Pasal 3 UU tersebut menyatakan bahwa penyiaran diselenggarakan dengan tujuan untuk memperkukuh integrasi nasional, terbinanya watak dan jati diri bangsa yang beriman dan bertakwa, mencerdaskan kehidupan bangsa, memajukan kesejahteraan umum dalam rangka membangun masyarakat yang mandiri, demokratis, adil, dan sejahtera, serta menumbuhkan industri penyiaran Indonesia.
Melihat silang pendapat di masyarakat terkait dengan tayangan Fajar Sadboy di televisi, Komisi Penyiaran Indonesia yang diberikan amanah oleh UU Nomor 32 Tahun 2002 tentang Penyiaran, tak boleh tinggal diam. KPI harus menyikapinya sesuai Pedoman Perilaku Penyiaran (P3) dan Standar Program Siaran (SPS) 2012. Ada atau tidaknya pelanggaran dalam program hiburan di televisi dengan menampilkan Fajar Sadboy dan mantan pacarnya perlu disampaikan KPI sehingga industri pertelevisian bisa mengetahui rambu-rambu yang harus dipatuhi. Begitu pula masyarakat bisa mengetahui apa saja yang boleh dan tidak boleh ditayangkan di televisi.

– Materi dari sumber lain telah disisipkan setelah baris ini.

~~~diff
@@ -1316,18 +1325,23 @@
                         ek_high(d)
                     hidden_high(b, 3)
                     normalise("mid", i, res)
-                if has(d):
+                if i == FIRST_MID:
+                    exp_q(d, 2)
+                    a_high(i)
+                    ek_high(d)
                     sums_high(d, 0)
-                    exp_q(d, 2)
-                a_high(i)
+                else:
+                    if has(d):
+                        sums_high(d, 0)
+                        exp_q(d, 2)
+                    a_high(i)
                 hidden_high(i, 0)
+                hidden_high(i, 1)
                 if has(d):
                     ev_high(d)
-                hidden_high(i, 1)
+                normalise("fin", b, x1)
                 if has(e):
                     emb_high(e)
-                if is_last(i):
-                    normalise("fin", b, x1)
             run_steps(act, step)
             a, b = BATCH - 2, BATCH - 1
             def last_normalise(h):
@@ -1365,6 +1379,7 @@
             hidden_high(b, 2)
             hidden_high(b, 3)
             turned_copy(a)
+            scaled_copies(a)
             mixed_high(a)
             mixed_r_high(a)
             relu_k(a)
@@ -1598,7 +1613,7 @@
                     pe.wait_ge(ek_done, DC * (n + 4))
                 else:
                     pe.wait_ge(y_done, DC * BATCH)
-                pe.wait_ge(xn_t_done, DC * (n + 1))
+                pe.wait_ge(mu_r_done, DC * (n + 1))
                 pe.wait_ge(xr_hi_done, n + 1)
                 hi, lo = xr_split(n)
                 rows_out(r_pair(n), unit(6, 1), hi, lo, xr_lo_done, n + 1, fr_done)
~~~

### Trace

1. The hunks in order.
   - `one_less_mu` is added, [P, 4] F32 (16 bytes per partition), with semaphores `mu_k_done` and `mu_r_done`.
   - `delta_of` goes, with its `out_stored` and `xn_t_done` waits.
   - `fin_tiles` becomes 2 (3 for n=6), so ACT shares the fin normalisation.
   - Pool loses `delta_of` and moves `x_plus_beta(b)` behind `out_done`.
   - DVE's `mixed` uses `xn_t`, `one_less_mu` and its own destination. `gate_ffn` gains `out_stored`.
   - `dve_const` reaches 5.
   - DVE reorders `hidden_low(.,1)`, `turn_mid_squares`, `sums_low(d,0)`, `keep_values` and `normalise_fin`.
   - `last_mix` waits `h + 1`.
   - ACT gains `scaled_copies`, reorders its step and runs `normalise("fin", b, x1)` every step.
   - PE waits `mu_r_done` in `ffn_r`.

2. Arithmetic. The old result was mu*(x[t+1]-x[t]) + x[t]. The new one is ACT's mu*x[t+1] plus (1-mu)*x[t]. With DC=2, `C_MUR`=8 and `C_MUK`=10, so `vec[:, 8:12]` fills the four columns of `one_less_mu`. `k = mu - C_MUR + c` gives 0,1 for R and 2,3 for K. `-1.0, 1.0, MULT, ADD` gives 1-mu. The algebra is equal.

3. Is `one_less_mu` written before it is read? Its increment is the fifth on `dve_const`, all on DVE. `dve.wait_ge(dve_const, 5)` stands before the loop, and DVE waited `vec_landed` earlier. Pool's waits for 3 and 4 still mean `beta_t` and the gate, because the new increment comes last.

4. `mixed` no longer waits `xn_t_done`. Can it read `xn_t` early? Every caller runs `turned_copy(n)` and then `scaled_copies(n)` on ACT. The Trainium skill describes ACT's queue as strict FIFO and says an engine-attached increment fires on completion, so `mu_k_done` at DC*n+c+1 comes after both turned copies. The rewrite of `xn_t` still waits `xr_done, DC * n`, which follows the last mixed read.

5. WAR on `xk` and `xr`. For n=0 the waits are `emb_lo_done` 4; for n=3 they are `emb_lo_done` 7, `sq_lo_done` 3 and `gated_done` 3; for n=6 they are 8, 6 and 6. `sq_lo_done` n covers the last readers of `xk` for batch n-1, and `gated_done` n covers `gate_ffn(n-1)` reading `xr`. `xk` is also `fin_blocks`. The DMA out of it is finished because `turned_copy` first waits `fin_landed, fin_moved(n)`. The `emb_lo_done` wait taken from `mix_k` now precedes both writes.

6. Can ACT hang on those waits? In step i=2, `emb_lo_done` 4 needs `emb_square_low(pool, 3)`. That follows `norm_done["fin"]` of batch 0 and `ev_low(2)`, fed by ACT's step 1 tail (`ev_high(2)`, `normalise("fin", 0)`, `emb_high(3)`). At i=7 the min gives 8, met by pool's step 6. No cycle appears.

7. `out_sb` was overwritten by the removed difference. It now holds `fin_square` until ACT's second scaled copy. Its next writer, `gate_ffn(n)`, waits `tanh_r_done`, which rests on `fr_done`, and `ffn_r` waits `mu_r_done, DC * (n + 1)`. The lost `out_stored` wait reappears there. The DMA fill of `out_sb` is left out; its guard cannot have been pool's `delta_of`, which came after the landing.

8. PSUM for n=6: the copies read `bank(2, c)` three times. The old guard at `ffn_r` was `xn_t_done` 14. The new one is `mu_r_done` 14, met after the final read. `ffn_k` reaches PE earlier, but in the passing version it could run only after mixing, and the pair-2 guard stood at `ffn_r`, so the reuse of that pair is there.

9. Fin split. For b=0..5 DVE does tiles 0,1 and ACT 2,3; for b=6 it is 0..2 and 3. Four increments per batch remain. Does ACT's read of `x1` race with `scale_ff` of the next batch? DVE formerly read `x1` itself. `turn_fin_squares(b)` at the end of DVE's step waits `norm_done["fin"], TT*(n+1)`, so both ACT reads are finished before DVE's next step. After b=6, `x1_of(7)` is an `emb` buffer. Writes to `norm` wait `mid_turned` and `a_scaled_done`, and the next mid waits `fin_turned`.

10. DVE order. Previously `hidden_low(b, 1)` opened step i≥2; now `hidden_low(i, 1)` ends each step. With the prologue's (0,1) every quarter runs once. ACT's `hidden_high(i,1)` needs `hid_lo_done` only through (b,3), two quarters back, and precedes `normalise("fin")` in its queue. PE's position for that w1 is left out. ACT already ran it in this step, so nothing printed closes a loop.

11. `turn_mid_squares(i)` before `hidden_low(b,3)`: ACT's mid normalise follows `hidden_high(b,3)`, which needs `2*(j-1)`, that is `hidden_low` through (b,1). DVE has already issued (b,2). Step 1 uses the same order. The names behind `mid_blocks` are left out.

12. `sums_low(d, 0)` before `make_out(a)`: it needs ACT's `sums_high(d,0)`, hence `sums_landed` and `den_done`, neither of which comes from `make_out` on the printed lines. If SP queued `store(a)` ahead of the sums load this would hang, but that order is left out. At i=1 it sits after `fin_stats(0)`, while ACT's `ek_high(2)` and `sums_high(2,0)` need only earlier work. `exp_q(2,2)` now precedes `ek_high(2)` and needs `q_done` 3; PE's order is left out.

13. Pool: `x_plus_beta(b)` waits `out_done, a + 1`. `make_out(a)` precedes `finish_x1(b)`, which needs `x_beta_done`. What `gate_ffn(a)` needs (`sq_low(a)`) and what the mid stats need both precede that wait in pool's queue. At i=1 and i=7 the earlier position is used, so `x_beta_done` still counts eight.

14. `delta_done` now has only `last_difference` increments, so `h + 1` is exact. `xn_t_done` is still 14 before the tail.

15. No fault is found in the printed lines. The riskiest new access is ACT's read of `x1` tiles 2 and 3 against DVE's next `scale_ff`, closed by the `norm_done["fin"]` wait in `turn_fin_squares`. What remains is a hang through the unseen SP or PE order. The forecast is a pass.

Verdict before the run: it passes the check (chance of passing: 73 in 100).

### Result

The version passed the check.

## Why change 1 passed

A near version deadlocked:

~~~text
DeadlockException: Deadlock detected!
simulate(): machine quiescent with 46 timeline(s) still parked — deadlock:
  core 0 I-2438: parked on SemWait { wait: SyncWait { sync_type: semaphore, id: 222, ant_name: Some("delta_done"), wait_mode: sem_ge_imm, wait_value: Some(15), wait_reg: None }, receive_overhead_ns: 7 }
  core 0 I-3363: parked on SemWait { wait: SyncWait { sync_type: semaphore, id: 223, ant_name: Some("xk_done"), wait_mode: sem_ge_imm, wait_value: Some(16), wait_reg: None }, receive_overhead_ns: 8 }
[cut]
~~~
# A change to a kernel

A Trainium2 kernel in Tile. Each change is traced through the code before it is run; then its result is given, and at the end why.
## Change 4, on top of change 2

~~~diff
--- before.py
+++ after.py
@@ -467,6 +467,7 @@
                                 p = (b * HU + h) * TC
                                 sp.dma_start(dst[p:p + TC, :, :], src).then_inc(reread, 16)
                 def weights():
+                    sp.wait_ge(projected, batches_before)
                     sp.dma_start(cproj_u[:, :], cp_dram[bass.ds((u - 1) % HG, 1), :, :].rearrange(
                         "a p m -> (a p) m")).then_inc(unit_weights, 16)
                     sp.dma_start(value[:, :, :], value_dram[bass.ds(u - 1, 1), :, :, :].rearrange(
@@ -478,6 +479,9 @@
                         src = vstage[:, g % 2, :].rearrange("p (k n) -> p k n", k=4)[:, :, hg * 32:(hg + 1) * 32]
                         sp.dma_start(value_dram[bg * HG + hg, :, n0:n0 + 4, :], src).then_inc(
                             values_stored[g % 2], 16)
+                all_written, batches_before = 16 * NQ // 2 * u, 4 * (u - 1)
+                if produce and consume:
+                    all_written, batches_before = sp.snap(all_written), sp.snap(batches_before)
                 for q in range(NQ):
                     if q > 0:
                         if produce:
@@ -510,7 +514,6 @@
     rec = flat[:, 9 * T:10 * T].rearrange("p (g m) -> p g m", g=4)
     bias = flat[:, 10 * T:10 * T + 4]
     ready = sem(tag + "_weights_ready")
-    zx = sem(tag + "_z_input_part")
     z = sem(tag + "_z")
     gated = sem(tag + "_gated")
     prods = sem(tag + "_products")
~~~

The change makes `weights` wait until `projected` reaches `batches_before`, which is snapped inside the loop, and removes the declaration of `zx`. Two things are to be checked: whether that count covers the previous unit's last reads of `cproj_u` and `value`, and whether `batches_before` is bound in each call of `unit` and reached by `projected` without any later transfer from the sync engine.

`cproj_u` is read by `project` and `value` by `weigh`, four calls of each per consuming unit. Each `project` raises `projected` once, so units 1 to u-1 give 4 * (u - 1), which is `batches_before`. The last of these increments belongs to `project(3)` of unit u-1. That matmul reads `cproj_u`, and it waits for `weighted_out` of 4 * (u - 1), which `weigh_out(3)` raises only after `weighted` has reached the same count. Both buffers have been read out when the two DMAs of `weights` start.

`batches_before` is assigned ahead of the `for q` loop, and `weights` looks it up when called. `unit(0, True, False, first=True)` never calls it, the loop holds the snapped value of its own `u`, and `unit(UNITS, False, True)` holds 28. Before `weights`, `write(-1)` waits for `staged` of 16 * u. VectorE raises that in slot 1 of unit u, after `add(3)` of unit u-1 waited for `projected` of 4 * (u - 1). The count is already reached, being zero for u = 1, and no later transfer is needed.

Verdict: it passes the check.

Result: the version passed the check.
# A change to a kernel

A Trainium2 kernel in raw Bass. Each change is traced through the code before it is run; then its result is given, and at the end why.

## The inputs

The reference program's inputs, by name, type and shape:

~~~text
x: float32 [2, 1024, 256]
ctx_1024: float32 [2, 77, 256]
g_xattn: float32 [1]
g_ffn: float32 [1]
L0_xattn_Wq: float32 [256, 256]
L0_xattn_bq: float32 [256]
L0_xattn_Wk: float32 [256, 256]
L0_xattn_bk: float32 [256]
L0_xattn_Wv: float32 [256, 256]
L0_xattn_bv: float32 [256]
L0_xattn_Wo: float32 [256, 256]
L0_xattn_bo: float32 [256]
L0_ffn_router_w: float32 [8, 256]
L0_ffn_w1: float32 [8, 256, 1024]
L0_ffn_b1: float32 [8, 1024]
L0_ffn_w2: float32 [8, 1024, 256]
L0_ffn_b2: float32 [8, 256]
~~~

Seiring mencuatnya Fajar di media sosial dan televisi bermunculan pula video-video fajar sejak masih kecil di kampungnya dalam berbagai kesempatan. Remaja itu memang memiliki bakat sebagai penghibur. Fajar pintar berekspresi, menyusun kata-kata puitis, bahkan tausiah. Menurut Piaget, anak adalah pembelajar aktif yang membangun sendiri pengetahuannya dari pengalamannya yang berarti (Essa, 2014:126). Artinya, Fajar Sadboy atau siapa pun anak yang berpotensi hendaknya diberikan ruang ekspresi, produktif berkarya, dan menginspirasi bagi anak-anak lainnya. Tabik!